Il faut quelque chose de supérieur pour arracher les hommes à l’esclavage des sens et pour les maintenir en communion constante, un sentiment plus pur, moins égoïste, et dont l’intensité s’accroisse en raison de la culture intellectuelle : l’idéal de la perfection absolue. L’amour du Beau est inné au fond de nous ; chacun le possède à un degré quelconque. Il n’est personne qui n’ait éprouvé une émotion plus ou moins forte en face de tels spectacles grandioses de la Nature ou devant les chefs-d’œuvre du génie, et qui n’ait essayé de la communiquer à quelqu’un de son milieu ; car c’est là le caractère essentiel de ce sentiment d’être commun ou conceptible à tous, c’est-à-dire éminemment social.

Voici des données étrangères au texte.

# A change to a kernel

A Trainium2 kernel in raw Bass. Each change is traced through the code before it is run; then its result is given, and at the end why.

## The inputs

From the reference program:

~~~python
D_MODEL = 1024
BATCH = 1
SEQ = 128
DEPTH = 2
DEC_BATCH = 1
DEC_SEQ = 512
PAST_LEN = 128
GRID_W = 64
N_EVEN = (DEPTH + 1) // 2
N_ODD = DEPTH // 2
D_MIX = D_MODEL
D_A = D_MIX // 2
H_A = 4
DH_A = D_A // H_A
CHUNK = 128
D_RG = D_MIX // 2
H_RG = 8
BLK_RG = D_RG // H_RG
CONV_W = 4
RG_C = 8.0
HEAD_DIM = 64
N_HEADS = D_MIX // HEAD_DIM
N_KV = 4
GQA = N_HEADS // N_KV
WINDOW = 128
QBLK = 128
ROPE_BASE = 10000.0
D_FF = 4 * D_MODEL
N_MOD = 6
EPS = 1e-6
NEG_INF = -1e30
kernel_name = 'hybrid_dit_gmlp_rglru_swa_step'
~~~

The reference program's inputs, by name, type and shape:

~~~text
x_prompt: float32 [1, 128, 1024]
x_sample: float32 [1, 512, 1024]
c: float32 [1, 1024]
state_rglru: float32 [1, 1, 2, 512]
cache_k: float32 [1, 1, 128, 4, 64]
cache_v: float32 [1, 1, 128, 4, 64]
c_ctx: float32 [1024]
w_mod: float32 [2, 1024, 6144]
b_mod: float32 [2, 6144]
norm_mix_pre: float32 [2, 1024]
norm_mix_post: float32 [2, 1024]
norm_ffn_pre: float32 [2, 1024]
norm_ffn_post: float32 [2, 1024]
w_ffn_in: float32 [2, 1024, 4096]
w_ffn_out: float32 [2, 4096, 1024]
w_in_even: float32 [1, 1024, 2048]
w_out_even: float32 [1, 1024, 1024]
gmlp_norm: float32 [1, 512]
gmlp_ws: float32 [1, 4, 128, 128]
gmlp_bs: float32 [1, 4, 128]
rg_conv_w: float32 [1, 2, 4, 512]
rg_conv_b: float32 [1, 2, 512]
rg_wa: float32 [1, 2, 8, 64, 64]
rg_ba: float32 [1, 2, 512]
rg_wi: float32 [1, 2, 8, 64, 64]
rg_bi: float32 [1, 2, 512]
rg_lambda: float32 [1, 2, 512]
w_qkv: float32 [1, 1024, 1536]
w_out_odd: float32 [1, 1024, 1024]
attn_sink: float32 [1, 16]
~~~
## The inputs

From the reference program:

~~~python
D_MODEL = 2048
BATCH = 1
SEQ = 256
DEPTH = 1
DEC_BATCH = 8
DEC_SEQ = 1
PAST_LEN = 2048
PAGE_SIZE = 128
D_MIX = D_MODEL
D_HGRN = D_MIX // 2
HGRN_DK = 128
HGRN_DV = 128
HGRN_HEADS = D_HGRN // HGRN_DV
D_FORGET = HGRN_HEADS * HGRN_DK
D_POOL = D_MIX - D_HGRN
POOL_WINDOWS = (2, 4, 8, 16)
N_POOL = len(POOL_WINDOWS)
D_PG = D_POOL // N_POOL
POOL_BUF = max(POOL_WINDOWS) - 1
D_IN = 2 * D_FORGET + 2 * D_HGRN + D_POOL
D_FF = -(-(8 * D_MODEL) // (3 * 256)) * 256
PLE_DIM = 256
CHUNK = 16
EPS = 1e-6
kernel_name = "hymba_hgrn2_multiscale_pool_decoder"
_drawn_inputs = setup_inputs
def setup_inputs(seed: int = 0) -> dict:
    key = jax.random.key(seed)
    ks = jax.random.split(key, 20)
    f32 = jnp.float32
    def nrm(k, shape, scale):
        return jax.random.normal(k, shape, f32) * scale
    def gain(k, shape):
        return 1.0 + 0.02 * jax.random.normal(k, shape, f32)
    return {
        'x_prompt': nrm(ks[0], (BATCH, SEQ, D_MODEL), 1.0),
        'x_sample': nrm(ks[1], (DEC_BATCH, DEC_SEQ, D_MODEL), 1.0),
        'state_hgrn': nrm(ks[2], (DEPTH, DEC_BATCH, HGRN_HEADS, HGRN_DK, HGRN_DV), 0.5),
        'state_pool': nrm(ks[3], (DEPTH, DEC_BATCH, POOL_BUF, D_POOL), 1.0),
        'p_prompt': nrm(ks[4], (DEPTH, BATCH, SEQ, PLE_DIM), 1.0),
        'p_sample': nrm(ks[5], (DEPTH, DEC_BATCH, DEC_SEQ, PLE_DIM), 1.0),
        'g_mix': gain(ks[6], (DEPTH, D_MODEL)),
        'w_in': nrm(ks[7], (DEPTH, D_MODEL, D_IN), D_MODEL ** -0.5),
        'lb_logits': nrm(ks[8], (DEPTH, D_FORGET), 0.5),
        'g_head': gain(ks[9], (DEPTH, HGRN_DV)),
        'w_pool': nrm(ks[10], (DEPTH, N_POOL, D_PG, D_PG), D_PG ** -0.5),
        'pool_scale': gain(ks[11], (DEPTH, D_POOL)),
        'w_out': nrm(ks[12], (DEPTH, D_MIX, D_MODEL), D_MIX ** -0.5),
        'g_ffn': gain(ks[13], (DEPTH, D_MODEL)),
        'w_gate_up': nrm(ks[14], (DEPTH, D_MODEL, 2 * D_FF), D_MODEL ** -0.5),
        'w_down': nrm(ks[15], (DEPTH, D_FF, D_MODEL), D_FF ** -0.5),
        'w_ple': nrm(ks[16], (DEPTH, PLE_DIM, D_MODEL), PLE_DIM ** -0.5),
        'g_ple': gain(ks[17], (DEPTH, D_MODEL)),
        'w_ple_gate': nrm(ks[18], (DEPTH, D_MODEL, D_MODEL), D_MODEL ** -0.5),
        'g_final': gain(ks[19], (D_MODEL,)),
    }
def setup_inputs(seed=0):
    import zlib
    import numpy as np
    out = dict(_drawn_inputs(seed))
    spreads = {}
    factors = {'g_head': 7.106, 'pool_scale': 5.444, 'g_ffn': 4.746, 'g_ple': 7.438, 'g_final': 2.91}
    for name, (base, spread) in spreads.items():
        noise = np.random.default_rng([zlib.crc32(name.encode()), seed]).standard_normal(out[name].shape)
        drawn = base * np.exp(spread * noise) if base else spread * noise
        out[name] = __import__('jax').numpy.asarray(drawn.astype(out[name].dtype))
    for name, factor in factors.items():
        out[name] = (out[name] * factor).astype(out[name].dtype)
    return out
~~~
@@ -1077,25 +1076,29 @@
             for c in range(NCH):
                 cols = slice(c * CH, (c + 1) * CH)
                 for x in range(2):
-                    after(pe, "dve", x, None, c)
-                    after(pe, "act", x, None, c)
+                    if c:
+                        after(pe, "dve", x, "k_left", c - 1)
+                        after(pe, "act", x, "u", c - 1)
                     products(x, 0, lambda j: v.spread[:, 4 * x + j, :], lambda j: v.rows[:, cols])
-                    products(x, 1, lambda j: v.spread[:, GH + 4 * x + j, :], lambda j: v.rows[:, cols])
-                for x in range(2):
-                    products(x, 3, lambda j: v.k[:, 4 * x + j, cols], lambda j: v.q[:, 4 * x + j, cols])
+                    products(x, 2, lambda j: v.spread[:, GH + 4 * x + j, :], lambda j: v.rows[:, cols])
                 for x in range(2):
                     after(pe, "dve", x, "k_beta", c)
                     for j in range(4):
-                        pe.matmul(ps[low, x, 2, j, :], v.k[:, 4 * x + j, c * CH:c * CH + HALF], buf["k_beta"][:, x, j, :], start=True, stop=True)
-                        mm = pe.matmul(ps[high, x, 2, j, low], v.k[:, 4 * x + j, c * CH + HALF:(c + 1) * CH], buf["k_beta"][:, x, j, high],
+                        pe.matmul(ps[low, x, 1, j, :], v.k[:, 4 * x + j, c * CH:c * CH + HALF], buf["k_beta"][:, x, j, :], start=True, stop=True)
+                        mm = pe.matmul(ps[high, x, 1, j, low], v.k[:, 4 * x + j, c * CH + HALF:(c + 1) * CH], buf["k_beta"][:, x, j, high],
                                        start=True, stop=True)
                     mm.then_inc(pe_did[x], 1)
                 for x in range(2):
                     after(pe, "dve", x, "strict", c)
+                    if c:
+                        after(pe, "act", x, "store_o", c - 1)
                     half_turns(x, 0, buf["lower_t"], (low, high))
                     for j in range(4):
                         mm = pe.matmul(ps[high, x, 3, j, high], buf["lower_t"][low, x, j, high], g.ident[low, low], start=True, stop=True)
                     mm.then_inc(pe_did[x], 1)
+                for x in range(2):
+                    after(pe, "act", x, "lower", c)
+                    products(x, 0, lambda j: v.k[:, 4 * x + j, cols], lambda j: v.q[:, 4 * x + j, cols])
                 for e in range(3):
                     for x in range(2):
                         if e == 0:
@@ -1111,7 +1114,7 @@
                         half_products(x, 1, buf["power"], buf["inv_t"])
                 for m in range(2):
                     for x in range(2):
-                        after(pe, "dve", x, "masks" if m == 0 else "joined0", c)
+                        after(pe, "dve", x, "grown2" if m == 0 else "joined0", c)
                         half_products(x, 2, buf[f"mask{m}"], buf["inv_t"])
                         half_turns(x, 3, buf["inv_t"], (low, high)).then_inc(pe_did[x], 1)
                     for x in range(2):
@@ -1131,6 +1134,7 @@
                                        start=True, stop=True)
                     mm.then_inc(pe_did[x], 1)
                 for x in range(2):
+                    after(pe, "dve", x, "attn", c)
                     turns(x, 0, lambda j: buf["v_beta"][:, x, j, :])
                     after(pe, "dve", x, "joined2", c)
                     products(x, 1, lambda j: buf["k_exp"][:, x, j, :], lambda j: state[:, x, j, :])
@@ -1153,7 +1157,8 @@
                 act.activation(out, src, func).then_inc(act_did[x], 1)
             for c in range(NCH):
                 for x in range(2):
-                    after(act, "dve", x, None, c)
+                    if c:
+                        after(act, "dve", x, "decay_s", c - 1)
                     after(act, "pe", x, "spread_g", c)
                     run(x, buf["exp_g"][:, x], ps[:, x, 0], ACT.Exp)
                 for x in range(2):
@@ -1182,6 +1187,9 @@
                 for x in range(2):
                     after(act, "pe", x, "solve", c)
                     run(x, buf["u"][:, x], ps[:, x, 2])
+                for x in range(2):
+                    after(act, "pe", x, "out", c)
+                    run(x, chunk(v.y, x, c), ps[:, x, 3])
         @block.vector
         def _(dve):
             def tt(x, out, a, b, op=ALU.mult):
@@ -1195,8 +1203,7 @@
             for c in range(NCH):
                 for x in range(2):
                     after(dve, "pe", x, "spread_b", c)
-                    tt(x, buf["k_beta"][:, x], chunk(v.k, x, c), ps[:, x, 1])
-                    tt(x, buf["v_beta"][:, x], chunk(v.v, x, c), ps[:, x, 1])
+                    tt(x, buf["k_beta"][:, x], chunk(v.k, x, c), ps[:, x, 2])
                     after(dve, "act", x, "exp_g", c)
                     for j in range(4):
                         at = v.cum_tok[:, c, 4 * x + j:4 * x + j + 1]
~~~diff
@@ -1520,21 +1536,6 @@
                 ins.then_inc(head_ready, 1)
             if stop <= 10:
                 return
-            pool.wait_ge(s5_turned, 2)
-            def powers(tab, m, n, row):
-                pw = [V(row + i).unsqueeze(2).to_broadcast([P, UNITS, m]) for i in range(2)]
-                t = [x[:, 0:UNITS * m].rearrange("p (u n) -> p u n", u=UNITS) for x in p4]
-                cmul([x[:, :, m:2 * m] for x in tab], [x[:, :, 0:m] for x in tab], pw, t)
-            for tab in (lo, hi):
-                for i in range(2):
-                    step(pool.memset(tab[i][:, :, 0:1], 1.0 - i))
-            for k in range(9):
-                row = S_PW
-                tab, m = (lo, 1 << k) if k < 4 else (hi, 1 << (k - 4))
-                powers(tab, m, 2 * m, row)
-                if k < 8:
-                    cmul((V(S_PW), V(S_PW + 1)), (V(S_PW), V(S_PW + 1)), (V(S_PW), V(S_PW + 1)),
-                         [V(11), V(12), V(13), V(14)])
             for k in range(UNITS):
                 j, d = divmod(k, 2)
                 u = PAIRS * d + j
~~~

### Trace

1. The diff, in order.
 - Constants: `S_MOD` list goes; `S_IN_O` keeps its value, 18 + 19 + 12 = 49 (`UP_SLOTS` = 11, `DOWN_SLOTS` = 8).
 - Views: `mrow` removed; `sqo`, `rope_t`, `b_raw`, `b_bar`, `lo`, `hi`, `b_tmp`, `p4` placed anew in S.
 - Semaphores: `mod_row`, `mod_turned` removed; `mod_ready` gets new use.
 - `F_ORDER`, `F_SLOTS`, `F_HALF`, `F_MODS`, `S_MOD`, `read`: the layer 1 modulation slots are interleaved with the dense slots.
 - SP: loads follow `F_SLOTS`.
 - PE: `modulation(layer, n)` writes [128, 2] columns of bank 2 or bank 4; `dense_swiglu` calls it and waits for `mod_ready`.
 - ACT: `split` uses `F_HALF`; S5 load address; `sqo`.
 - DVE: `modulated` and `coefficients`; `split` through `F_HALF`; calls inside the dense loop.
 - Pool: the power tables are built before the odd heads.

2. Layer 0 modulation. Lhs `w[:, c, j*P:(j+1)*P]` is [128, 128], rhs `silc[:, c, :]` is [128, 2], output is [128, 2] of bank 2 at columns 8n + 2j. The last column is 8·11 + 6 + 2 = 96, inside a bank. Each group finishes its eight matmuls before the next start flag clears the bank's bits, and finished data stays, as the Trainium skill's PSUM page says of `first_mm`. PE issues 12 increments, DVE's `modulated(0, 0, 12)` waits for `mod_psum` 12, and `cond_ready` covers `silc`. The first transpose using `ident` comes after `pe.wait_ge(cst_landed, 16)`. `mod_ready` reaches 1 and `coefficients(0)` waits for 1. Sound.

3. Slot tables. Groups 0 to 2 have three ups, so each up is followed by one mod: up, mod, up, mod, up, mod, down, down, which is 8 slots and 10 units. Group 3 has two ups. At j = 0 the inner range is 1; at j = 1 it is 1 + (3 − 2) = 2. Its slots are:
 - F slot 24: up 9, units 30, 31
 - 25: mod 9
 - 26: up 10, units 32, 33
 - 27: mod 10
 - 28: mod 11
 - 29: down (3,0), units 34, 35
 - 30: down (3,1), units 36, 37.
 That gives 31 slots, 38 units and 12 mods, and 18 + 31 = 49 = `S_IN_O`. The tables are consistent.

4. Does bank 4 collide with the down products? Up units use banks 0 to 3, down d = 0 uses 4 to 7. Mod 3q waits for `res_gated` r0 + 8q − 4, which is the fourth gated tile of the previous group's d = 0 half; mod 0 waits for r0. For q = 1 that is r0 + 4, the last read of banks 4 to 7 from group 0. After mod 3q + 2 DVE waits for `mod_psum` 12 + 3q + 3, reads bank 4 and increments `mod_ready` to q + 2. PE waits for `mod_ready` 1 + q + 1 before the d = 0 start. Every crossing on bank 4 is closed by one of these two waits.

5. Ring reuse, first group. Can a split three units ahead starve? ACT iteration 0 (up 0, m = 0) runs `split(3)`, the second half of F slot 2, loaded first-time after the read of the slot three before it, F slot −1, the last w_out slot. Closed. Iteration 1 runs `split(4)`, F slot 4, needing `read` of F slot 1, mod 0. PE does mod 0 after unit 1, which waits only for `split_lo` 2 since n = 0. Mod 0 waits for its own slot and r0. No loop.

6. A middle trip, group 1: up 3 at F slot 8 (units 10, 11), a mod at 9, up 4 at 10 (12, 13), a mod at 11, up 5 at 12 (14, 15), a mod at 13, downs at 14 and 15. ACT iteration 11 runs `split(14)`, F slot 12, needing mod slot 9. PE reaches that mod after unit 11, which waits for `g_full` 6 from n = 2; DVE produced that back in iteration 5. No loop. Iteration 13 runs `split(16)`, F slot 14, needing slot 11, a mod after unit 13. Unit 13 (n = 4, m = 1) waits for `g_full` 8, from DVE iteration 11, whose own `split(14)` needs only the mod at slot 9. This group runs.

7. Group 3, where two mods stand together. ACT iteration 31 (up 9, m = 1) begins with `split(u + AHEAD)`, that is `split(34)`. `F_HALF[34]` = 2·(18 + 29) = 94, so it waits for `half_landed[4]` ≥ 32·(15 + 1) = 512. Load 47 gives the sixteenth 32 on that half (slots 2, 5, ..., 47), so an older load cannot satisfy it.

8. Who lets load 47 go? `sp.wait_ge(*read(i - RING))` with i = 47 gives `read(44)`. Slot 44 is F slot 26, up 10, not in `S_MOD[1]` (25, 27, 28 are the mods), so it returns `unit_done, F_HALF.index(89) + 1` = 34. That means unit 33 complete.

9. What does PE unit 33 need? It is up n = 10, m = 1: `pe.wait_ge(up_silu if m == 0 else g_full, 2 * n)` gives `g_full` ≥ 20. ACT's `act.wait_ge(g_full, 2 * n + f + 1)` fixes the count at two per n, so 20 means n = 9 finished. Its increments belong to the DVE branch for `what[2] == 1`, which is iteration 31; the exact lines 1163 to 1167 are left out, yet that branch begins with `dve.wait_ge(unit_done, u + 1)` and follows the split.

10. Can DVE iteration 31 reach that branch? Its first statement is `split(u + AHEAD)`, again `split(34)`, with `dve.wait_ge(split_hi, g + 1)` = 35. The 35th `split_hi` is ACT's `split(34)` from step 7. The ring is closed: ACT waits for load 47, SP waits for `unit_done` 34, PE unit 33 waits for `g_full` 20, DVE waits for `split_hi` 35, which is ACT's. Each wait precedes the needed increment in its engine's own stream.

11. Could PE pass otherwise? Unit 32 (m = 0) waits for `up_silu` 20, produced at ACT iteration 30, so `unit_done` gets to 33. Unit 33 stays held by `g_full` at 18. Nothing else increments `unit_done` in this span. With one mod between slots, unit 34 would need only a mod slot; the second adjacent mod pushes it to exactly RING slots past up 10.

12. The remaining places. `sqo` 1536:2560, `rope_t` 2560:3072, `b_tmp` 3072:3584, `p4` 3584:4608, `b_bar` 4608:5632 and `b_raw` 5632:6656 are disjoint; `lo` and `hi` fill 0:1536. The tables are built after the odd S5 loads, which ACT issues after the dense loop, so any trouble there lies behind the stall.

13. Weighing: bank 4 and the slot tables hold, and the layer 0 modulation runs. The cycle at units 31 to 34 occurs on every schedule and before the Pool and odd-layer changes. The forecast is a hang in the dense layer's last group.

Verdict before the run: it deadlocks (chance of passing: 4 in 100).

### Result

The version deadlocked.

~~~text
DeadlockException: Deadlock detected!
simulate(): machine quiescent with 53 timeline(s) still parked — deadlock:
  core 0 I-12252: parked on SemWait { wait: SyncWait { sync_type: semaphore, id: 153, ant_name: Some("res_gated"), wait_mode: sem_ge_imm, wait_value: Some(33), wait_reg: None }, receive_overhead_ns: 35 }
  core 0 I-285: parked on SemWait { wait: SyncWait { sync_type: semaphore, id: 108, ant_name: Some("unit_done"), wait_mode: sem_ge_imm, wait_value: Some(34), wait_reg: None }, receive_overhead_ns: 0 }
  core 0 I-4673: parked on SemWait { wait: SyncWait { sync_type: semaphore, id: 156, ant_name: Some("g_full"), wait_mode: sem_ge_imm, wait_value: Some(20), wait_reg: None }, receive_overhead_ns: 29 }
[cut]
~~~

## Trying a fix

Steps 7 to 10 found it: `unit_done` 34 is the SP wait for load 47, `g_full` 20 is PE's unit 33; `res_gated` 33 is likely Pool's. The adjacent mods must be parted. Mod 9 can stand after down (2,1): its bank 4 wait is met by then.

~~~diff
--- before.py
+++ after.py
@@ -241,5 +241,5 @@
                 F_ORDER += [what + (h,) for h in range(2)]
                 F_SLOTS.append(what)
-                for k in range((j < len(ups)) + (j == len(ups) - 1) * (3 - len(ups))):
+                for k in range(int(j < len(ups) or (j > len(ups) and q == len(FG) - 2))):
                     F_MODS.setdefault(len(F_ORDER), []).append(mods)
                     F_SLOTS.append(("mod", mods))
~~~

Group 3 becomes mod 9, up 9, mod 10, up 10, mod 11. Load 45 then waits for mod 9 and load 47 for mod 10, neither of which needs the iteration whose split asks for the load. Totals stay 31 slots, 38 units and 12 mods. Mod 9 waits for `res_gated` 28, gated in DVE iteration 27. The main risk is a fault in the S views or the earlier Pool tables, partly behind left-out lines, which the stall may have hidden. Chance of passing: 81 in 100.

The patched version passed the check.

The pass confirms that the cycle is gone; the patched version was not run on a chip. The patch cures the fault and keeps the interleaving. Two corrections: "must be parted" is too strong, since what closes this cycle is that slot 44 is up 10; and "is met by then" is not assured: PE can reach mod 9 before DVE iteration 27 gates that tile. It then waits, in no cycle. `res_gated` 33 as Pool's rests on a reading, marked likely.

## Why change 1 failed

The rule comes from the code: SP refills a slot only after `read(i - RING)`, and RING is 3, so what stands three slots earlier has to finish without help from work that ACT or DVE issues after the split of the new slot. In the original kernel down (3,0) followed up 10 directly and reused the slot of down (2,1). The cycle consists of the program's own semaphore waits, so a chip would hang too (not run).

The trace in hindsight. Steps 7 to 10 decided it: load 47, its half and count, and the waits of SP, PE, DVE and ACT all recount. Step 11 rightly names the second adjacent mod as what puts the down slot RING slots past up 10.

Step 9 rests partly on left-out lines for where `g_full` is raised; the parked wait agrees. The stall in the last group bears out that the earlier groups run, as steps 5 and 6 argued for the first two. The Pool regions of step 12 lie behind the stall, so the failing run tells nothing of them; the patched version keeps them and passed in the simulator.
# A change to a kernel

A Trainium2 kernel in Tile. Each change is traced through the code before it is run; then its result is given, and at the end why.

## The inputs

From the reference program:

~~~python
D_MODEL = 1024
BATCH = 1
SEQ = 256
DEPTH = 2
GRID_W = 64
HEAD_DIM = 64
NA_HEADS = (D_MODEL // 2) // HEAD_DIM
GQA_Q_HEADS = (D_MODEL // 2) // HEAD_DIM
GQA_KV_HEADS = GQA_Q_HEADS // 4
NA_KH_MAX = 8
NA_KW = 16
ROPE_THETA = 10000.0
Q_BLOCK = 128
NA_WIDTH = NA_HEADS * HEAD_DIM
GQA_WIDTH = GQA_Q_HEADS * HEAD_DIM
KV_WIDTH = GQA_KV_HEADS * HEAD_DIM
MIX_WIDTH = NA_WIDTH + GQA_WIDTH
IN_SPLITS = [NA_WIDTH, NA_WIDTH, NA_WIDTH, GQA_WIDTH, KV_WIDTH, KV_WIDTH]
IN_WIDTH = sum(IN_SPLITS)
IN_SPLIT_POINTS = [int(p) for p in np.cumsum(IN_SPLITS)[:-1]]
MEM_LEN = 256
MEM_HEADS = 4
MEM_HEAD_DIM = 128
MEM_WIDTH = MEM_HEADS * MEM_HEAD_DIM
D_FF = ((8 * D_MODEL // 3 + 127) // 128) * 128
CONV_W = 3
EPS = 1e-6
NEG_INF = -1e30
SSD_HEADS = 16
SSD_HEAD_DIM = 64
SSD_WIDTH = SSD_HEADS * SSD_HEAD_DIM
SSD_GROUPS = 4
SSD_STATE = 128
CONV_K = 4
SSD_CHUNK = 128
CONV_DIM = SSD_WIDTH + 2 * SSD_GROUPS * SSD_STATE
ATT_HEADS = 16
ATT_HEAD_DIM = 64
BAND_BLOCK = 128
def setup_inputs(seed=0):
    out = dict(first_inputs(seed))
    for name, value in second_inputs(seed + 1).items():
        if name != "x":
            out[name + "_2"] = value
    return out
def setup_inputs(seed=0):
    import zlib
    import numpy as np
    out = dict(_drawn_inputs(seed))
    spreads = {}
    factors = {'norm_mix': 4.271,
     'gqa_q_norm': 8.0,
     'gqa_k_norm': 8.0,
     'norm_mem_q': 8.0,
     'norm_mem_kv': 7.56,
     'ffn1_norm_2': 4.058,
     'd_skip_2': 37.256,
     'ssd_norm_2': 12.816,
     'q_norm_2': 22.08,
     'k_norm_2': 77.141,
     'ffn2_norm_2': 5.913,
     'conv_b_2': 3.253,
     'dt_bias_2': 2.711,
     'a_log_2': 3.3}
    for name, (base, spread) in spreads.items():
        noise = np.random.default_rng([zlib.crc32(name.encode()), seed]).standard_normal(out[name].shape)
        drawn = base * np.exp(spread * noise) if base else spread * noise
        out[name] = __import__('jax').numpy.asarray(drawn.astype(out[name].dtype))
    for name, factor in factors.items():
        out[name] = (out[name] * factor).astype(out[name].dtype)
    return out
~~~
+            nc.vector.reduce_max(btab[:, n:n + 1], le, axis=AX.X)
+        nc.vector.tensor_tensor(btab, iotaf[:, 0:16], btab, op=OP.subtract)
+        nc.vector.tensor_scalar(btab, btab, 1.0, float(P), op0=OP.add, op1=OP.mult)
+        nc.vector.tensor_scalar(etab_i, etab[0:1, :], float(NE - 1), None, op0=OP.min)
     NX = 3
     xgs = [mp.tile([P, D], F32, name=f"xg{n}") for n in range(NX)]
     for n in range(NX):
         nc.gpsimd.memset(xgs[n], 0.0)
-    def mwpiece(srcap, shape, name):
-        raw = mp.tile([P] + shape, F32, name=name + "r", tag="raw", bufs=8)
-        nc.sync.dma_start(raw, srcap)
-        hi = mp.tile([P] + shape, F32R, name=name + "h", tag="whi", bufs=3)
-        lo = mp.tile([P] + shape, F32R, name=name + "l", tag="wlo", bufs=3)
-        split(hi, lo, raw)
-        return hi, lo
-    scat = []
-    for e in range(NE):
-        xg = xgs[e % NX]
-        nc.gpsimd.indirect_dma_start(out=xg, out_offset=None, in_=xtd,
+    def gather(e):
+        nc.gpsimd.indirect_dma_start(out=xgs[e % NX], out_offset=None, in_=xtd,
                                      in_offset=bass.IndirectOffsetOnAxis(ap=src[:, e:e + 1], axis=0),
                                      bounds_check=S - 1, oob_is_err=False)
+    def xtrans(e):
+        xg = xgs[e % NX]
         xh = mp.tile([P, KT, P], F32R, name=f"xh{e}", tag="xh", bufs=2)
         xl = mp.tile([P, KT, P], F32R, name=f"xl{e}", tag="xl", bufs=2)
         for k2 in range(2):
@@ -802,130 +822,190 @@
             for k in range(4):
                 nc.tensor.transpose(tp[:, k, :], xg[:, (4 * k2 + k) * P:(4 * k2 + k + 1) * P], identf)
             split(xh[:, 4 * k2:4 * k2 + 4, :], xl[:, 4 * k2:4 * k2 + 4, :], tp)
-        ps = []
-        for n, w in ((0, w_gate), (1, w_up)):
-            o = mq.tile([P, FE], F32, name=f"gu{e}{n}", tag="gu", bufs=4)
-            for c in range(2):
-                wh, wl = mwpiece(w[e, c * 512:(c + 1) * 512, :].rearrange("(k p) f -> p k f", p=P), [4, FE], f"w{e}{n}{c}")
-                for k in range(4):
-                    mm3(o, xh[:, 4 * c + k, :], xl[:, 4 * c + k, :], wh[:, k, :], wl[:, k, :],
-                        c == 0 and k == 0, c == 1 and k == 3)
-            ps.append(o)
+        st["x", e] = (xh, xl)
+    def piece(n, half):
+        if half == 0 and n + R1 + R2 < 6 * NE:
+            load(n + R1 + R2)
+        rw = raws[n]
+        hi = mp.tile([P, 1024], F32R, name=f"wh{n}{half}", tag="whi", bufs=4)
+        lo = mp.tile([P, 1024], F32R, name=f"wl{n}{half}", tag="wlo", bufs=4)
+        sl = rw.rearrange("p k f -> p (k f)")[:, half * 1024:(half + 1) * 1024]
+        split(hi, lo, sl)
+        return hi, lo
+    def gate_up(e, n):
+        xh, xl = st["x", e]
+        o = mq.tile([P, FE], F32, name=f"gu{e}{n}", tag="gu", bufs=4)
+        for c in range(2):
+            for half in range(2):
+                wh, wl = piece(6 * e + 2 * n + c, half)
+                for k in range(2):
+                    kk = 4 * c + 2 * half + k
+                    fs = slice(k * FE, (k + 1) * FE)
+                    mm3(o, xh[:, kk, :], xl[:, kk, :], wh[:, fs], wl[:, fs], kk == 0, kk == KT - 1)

Un système soucieux de la fin des hommes doit donc s’efforcer de développer en eux l’idéal esthétique, qui est le mode le plus élevé du bonheur. En les conviant à des plaisirs communs qui ne connaissent ni la limite ni le dégoût, il supprime l’antagonisme des intérêts ; il leur apprend même à s’aimer les uns les autres dans l’œuvre de la Nature ; enfin il les soustrait à la matérialité des choses, les attache à la vie en leur inspirant le désir toujours nouveau de connaître le Mieux : il leur ouvre une porte sur l’Infini.